Very interesting post — I also hadn’t heard of Kaggle. Reading your article, I am left with a question and a thought. The question: I wonder what the play for Google is. The thought: this business model ties in beautifully with Prof. Karim Lakhani’s work on “Crowds.”
Regarding the question, it is interesting that this was announced at the Cloud conference. With the platform’s focus on data scientists, this seems like a strong complement to Google’s growing cloud business. I wonder if this would be of any interest to some of the older enterprise clients that are starting use Google’s cloud services. I doubht it would be a huge money-maker, but it makes for an interesting bolt-on. I also like the recruiting argument that you make.
Regarding the comment about Professor Lakhani’s work, I think that this is a wide open space that has yet to be fully explored: the power of leveraging crowds to solve otherwise private, corporate problems. There is a private/public challenge to this, as well as a “matching” problem related with marrying “problems” with the right “sort” of talent.
Very insightful post! In a vein similar to Maren, I am curious as to IP rights and whether users will be able to claw back value from their contributions to any given initiative (pro bono or for profit) should it be successful in the future by demonstrating clear evidence of their contribution. My hope is that this platform democratizes data science for early stage ventures both by making the hiring of developers and data scientists more meritocratic (as you detail) and by allowing early-stage companies to crowd-source solutions to MVPs and data interpretation rather than hiring a less-than-‘full stack’ data scientist or developer.
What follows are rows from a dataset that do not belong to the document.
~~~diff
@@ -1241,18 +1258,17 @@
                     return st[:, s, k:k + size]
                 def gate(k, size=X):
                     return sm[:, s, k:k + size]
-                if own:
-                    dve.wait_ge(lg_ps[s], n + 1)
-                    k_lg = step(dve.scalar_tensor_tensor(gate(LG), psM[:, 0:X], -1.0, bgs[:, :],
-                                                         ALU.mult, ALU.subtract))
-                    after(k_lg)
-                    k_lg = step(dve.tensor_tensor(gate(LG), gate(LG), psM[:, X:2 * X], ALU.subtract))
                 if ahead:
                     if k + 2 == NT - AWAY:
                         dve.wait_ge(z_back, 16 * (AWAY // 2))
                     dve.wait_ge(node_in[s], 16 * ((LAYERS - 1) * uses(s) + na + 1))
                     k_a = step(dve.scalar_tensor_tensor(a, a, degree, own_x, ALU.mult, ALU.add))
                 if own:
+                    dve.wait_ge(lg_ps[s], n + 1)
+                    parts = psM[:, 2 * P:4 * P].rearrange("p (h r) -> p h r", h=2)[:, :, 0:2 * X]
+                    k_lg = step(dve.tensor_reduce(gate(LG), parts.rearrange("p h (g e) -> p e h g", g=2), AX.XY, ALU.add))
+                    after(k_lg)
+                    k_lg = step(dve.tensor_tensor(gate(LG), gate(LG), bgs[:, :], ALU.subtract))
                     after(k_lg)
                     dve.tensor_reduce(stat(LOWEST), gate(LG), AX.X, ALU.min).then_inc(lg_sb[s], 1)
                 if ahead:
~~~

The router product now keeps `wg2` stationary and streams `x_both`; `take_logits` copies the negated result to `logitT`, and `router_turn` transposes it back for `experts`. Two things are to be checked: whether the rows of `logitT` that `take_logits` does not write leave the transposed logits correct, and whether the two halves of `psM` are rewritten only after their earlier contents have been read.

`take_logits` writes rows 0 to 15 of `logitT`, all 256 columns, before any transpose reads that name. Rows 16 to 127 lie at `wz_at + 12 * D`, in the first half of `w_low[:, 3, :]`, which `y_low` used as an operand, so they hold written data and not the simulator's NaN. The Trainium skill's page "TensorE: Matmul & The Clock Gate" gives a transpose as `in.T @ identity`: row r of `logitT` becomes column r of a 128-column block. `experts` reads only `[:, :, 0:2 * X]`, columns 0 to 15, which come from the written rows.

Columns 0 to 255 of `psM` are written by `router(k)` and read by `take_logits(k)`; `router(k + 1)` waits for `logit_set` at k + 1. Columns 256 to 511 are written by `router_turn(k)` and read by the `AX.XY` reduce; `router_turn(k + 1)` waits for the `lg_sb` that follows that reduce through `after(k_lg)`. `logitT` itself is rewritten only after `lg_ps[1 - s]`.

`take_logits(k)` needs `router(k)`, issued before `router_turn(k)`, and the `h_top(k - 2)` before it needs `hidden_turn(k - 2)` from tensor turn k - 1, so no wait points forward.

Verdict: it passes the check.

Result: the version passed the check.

Great post, Walter! Kaggle sounds like a great platform for beginners to gain exposure and enhance their skills while also offering smaller start-ups the ability to access a broader set of knowledge workers. This made me think a lot about the ZBJ case as well. Maren’s point regarding the IP rights and the potential secondary side-effect of data scientists self-selecting out of the system or not excepting a winner’s prize because they do not want to relinquish their IP rights. I’d also be curious to see how long the average participant remains involved with the site and if any of the submissions have led to longer-term service agreements or formal job offerings.
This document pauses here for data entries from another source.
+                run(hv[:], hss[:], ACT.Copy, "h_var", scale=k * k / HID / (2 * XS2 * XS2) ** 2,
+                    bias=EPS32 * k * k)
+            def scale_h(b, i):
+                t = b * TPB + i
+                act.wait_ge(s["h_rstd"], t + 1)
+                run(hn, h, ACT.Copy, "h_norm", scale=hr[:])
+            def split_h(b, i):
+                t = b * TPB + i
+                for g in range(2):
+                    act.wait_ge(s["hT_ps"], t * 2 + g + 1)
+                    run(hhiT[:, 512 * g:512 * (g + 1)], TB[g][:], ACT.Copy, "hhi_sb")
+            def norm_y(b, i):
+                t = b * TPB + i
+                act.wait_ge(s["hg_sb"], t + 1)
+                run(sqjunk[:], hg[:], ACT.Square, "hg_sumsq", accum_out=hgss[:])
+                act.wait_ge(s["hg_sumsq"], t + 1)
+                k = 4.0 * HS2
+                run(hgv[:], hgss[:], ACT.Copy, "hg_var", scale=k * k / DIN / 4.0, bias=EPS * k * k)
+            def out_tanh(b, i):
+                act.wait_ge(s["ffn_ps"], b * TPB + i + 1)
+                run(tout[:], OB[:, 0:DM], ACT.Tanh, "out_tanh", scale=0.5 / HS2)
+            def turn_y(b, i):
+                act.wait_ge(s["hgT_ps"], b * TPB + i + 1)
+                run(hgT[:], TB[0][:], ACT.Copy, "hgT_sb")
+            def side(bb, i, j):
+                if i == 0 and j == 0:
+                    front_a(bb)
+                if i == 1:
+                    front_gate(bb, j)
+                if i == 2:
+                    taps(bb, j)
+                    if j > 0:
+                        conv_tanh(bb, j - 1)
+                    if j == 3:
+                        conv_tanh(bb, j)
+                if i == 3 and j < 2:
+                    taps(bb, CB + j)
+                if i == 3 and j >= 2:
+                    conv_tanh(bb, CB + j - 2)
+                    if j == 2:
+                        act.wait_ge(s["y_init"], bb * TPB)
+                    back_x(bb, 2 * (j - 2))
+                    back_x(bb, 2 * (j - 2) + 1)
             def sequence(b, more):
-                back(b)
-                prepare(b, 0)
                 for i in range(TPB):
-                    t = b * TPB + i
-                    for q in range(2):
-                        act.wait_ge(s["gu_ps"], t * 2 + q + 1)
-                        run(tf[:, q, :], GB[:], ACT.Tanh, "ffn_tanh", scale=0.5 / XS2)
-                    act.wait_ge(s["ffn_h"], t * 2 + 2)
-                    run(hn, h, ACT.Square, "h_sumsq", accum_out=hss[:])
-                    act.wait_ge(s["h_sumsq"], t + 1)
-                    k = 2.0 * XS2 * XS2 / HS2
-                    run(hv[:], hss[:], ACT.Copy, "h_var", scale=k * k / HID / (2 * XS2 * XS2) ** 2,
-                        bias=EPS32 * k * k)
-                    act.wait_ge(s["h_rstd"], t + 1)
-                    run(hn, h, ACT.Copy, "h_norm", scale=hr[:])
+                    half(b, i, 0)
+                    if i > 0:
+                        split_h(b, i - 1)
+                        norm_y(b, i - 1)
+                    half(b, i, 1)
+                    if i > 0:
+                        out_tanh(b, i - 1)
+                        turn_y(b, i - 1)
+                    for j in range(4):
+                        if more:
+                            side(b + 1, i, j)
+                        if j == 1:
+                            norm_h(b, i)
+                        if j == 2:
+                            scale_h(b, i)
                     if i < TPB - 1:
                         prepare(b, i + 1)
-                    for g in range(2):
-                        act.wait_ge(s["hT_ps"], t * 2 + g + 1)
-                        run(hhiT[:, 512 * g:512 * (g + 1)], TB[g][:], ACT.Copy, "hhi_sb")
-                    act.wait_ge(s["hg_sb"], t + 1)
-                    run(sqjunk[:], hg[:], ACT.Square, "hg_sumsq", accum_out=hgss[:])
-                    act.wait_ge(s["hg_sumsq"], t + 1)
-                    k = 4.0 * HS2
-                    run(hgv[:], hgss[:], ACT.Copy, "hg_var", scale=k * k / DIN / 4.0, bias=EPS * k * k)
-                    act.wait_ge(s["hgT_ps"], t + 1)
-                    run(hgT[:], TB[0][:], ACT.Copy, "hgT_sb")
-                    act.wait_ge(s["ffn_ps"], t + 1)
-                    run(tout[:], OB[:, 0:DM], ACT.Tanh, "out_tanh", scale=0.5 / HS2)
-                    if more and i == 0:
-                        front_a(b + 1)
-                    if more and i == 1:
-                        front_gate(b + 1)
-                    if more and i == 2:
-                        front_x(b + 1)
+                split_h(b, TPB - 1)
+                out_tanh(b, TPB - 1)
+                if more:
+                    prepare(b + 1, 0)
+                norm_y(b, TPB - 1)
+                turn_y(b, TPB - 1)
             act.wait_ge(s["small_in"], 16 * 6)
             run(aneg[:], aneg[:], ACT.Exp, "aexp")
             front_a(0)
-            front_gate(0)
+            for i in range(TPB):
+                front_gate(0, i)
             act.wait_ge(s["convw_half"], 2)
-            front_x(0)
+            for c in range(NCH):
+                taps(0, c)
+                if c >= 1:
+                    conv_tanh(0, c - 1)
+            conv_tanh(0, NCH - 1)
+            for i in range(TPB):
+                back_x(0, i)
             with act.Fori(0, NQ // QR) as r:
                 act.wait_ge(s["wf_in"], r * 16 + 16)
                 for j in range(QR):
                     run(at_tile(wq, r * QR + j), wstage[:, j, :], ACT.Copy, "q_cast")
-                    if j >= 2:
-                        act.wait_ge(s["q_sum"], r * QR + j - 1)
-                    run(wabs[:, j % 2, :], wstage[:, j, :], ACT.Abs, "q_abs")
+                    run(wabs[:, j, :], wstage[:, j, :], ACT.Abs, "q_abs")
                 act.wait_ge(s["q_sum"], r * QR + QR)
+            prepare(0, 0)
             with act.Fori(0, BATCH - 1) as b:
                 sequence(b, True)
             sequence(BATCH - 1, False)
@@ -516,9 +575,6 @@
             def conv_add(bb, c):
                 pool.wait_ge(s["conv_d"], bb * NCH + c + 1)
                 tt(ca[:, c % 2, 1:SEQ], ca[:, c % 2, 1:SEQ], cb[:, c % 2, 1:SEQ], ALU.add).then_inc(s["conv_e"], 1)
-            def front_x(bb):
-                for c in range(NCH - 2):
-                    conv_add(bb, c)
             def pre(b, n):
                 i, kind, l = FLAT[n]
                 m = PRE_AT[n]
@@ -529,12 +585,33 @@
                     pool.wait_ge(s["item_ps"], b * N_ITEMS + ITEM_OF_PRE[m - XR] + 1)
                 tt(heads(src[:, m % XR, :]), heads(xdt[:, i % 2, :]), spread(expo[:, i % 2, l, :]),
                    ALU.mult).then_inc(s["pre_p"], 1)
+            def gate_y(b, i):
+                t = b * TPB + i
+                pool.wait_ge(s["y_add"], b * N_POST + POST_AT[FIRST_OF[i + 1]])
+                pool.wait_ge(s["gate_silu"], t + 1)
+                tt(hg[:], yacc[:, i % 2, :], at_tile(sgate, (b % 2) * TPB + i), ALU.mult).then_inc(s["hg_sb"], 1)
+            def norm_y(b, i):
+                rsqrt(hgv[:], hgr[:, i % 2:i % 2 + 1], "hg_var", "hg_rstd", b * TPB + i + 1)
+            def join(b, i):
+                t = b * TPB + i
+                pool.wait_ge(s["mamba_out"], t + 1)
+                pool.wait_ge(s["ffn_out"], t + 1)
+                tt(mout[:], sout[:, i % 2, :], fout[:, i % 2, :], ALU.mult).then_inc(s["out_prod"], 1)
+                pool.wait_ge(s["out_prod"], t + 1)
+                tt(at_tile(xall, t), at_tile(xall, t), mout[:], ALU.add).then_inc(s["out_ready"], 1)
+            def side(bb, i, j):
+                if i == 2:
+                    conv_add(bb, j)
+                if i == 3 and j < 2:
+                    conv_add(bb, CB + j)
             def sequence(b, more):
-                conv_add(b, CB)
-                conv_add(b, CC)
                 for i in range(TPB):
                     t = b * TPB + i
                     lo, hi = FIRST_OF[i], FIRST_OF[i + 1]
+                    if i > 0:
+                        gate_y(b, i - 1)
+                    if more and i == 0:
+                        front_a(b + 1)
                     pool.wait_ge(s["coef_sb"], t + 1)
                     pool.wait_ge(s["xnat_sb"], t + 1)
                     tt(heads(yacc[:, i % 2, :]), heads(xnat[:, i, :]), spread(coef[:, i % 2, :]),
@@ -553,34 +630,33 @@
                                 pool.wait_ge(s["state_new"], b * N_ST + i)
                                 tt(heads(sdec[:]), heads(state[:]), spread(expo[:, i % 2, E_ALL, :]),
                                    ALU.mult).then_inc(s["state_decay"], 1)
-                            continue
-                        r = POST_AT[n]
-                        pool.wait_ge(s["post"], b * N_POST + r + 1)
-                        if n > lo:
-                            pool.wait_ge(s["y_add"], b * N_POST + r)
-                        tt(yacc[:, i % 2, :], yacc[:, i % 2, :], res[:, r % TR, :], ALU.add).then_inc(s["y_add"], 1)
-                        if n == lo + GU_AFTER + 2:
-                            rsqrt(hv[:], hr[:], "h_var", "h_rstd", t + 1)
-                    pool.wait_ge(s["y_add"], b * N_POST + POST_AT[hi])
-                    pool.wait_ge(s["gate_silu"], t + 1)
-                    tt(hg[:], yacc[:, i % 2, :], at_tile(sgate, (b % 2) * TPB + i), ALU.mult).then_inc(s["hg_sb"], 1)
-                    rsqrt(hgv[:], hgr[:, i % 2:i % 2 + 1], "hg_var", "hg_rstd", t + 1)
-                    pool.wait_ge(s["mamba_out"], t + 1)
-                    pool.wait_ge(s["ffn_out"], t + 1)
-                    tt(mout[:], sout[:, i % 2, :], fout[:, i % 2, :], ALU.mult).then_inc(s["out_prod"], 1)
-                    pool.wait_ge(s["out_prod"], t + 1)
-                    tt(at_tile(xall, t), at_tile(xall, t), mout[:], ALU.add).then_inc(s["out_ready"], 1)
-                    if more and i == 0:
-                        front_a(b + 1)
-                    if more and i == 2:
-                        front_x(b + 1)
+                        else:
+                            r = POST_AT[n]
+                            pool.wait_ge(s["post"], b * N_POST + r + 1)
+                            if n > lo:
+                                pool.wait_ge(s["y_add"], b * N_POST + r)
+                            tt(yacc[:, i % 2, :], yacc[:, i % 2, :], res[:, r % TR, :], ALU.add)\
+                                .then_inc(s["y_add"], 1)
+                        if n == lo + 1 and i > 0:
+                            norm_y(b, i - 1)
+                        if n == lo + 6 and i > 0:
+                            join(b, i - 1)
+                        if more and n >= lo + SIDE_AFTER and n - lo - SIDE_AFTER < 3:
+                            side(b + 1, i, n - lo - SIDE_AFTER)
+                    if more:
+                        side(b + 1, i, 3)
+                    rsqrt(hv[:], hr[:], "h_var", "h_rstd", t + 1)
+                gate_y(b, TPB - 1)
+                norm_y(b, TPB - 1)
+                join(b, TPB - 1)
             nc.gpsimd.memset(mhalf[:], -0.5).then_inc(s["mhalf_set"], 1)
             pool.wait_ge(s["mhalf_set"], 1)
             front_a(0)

Great post! I’ve used Kaggle in the past to find datasets to use for online programming courses, but had no idea they were acquired by Google two years ago. This seems like a natural fit and good brand extension for Google. I wonder if they will more tightly integrate the platform with their other services in the future or if they just plan to use it for their “brand” and maintain it as a separate entity? Most press releases seem to suggest the later. Either way, this seems like a great addition to the Google portfolio and should help with their recruiting efforts and attempts to make sure they maintain their label as a leader in the data science community.
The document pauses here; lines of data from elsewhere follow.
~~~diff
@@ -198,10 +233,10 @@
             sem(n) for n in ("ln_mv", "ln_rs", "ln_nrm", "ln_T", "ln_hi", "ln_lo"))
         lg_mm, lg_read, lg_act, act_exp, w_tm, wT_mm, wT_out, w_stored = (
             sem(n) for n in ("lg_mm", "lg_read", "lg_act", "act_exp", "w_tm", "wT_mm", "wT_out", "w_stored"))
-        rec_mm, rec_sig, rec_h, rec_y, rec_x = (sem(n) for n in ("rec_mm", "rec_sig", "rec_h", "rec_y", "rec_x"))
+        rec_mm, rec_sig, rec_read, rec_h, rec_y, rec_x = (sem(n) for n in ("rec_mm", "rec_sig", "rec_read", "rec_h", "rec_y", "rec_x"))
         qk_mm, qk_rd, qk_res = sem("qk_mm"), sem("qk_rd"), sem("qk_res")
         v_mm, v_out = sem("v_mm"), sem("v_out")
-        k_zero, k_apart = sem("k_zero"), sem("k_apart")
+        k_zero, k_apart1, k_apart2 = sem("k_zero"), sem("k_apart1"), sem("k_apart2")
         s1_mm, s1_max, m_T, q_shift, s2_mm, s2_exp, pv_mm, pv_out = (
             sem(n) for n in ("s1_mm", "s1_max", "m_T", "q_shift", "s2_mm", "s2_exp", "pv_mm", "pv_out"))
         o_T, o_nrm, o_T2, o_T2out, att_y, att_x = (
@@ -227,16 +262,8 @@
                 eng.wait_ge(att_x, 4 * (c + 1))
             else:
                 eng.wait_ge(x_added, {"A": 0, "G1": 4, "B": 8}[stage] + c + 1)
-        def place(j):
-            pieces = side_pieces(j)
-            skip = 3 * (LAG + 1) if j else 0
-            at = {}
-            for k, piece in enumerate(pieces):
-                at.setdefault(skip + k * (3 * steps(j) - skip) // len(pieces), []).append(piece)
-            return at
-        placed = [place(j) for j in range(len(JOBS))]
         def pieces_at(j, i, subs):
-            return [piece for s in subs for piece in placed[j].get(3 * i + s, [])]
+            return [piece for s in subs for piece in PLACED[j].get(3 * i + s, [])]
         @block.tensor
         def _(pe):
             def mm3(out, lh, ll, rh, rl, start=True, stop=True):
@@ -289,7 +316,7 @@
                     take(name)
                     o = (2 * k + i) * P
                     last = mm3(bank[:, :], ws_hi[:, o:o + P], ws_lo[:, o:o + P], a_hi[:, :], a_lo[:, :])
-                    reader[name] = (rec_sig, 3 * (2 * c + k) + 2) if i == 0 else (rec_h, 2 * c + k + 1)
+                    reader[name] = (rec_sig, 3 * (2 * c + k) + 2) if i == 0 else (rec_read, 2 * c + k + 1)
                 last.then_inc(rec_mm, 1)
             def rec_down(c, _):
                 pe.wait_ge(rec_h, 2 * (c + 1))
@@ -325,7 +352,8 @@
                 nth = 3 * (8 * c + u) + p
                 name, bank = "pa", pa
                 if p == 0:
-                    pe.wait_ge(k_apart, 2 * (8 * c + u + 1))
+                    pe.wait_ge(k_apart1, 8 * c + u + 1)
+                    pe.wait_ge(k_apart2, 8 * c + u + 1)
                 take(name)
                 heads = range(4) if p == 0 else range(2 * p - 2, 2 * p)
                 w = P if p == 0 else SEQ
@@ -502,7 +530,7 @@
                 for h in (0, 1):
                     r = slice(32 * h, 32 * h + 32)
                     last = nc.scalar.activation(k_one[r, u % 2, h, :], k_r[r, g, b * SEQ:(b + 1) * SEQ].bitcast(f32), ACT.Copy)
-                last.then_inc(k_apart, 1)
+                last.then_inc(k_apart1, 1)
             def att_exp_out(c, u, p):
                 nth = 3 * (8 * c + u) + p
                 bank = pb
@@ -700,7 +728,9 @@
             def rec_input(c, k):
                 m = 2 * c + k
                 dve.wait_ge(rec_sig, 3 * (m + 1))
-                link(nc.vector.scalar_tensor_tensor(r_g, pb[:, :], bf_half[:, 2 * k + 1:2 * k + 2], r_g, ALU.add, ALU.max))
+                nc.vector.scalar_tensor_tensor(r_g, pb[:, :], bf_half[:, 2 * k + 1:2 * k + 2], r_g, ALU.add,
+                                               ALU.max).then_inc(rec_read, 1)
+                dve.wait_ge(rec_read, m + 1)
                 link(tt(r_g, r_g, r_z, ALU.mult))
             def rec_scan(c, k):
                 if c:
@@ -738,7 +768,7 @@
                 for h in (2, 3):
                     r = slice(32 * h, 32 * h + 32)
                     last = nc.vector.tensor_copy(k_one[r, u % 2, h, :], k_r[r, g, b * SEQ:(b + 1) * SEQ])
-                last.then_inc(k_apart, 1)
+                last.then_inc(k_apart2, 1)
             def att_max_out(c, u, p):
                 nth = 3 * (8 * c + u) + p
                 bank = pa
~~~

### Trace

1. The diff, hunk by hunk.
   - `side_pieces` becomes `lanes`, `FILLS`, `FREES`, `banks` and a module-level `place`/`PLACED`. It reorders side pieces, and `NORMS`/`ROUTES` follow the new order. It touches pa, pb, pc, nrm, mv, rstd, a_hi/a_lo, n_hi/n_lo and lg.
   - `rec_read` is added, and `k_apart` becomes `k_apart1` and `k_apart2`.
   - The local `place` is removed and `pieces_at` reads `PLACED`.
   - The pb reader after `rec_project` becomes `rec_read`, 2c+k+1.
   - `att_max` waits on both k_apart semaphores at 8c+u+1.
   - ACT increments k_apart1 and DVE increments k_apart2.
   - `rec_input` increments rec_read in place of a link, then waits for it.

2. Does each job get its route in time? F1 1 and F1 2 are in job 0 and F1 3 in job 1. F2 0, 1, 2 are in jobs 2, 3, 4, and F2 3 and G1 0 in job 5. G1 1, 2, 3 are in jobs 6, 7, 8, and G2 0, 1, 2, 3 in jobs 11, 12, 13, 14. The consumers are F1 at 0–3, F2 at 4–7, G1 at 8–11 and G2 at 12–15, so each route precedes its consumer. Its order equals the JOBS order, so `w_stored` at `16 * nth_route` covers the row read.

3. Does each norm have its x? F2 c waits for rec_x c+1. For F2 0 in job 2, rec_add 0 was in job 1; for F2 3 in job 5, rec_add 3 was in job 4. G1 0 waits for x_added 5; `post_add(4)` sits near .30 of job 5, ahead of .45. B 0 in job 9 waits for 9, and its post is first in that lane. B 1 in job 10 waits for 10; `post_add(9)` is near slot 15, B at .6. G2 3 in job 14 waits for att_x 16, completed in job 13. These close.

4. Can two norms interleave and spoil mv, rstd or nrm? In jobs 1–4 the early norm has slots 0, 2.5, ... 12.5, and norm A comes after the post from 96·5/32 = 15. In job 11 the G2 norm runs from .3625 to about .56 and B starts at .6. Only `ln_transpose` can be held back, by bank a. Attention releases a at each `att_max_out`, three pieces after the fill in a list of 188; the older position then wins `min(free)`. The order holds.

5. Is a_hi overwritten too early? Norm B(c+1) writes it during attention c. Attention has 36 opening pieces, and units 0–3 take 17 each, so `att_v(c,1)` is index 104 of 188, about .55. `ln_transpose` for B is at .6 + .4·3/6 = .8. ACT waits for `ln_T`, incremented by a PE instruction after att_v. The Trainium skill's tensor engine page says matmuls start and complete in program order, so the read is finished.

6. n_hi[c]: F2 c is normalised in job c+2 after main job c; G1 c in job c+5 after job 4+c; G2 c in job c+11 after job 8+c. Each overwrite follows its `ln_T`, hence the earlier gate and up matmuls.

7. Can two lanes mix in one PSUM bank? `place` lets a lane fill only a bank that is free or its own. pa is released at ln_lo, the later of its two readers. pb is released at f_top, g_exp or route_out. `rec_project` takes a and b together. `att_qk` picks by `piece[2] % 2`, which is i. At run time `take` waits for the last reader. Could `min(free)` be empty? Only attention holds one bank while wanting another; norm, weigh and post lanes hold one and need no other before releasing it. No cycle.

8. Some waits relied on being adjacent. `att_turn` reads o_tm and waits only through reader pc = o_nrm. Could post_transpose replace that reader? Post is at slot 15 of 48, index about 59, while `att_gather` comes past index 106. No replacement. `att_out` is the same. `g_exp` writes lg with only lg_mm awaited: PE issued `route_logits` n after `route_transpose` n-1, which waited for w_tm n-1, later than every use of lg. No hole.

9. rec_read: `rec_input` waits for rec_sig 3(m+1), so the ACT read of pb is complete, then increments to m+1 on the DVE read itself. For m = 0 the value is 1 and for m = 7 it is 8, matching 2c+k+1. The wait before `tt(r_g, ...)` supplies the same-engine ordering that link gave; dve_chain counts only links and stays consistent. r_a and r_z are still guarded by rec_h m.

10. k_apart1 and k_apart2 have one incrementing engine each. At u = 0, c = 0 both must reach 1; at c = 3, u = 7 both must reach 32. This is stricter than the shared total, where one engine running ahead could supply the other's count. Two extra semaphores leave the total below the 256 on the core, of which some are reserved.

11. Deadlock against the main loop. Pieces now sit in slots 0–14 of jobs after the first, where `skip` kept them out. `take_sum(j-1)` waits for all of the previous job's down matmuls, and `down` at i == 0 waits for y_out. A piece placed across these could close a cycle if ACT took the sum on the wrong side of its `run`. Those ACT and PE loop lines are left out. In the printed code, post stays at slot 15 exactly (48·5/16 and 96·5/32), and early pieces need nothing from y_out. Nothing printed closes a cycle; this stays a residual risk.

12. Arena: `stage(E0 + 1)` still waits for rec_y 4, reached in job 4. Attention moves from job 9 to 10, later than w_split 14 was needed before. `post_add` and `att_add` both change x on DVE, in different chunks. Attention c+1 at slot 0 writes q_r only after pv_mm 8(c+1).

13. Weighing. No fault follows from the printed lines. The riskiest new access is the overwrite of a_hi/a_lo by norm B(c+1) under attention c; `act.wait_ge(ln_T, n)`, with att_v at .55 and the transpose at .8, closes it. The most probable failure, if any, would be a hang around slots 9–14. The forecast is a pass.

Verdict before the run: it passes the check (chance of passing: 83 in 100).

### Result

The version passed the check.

Love this post! I used Kaggle in the past as well to find dataset for a data visualization assignment. It’s always interesting to see a platform that promotes growth by crowdsourcing the skills, as well as make it competitive. I wonder if Google acquired this platform for the interest of looking at the data science trends in other industries, expanding their horizontal view.
In spite of the differences between Kaggle and typical data science, Kaggle competition can at present be an extraordinary learning instrument for beginners. They have Kaggle competitions, yet in the course of the competition you should utilize some different data sets and you may glance through Kaggle data sets.
I love this post! I wonder if Google acquired this platform for the interest of looking at the data science trends in other industries, expanding their horizontal view.